__DIRECTIONS__. From the first line of the data below, repeat each line exactly until you reach the line with "L0_gnn_b_hh: float32 [192]"; include that line too.

__TASK INPUT__.
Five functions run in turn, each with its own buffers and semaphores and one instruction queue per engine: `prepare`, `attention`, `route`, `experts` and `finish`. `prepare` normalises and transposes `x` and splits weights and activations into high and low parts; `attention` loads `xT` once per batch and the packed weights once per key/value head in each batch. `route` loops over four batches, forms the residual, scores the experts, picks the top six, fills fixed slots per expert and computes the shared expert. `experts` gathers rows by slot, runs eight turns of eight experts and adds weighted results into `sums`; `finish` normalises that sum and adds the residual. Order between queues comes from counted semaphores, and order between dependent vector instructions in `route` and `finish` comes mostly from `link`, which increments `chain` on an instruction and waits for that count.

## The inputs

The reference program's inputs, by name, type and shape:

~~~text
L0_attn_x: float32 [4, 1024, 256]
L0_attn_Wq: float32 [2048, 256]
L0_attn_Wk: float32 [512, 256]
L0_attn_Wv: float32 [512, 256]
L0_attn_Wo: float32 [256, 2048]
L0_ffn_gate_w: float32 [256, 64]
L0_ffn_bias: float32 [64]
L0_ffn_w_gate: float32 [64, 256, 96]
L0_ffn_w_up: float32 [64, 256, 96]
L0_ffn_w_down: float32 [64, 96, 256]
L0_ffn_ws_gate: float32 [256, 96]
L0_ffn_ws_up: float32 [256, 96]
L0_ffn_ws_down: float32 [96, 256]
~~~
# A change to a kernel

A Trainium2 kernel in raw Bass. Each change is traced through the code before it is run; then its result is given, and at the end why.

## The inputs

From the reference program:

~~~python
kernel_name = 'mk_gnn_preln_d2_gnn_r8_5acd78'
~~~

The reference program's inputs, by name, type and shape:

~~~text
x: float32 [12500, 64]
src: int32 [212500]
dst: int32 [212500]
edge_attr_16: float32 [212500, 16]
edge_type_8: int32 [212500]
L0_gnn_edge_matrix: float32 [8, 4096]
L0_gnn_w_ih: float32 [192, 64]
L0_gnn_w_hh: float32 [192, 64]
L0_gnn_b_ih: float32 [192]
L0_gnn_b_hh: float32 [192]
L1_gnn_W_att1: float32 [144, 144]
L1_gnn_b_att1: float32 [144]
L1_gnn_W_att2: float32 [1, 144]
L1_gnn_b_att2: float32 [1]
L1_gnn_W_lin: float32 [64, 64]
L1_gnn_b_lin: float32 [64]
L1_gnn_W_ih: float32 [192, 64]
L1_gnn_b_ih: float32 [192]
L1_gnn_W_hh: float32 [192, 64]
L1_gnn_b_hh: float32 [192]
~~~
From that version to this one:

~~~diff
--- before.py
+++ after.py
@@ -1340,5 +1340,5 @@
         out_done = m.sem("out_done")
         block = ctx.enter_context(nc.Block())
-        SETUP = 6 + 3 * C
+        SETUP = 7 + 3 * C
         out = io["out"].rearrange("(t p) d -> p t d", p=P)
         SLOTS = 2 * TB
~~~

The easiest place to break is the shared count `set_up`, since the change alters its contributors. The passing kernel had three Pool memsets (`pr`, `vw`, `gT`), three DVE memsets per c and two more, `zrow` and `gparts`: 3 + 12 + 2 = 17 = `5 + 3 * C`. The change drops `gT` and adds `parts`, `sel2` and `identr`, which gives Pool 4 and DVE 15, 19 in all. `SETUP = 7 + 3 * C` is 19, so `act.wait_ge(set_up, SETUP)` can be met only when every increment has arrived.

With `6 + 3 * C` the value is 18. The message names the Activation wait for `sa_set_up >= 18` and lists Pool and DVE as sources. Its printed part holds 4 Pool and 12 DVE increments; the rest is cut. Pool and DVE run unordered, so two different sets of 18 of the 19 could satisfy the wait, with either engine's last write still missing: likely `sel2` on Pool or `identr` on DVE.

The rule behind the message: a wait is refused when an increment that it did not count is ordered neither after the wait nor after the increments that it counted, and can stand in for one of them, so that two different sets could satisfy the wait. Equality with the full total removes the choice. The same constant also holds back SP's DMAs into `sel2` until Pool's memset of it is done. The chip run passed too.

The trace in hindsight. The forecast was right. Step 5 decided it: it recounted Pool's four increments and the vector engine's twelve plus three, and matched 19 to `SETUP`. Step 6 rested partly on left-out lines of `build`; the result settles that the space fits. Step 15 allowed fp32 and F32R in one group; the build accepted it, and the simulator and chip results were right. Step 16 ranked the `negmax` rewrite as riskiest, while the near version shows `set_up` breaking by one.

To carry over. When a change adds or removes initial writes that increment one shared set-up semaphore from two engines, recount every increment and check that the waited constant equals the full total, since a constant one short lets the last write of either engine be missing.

__TASK RESPONSE__.
Five functions run in turn, each with its own buffers and semaphores and one instruction queue per engine: `prepare`, `attention`, `route`, `experts` and `finish`. `prepare` normalises and transposes `x` and splits weights and activations into high and low parts; `attention` loads `xT` once per batch and the packed weights once per key/value head in each batch. `route` loops over four batches, forms the residual, scores the experts, picks the top six, fills fixed slots per expert and computes the shared expert. `experts` gathers rows by slot, runs eight turns of eight experts and adds weighted results into `sums`; `finish` normalises that sum and adds the residual. Order between queues comes from counted semaphores, and order between dependent vector instructions in `route` and `finish` comes mostly from `link`, which increments `chain` on an instruction and waits for that count.

## The inputs

The reference program's inputs, by name, type and shape:

~~~text
L0_attn_x: float32 [4, 1024, 256]
L0_attn_Wq: float32 [2048, 256]
L0_attn_Wk: float32 [512, 256]
L0_attn_Wv: float32 [512, 256]
L0_attn_Wo: float32 [256, 2048]
L0_ffn_gate_w: float32 [256, 64]
L0_ffn_bias: float32 [64]
L0_ffn_w_gate: float32 [64, 256, 96]
L0_ffn_w_up: float32 [64, 256, 96]
L0_ffn_w_down: float32 [64, 96, 256]
L0_ffn_ws_gate: float32 [256, 96]
L0_ffn_ws_up: float32 [256, 96]
L0_ffn_ws_down: float32 [96, 256]
~~~
# A change to a kernel

A Trainium2 kernel in raw Bass. Each change is traced through the code before it is run; then its result is given, and at the end why.

## The inputs

From the reference program:

~~~python
kernel_name = 'mk_gnn_preln_d2_gnn_r8_5acd78'
~~~

The reference program's inputs, by name, type and shape:

~~~text
x: float32 [12500, 64]
src: int32 [212500]
dst: int32 [212500]
edge_attr_16: float32 [212500, 16]
edge_type_8: int32 [212500]
L0_gnn_edge_matrix: float32 [8, 4096]
L0_gnn_w_ih: float32 [192, 64]
L0_gnn_w_hh: float32 [192, 64]
L0_gnn_b_ih: float32 [192]
L0_gnn_b_hh: float32 [192]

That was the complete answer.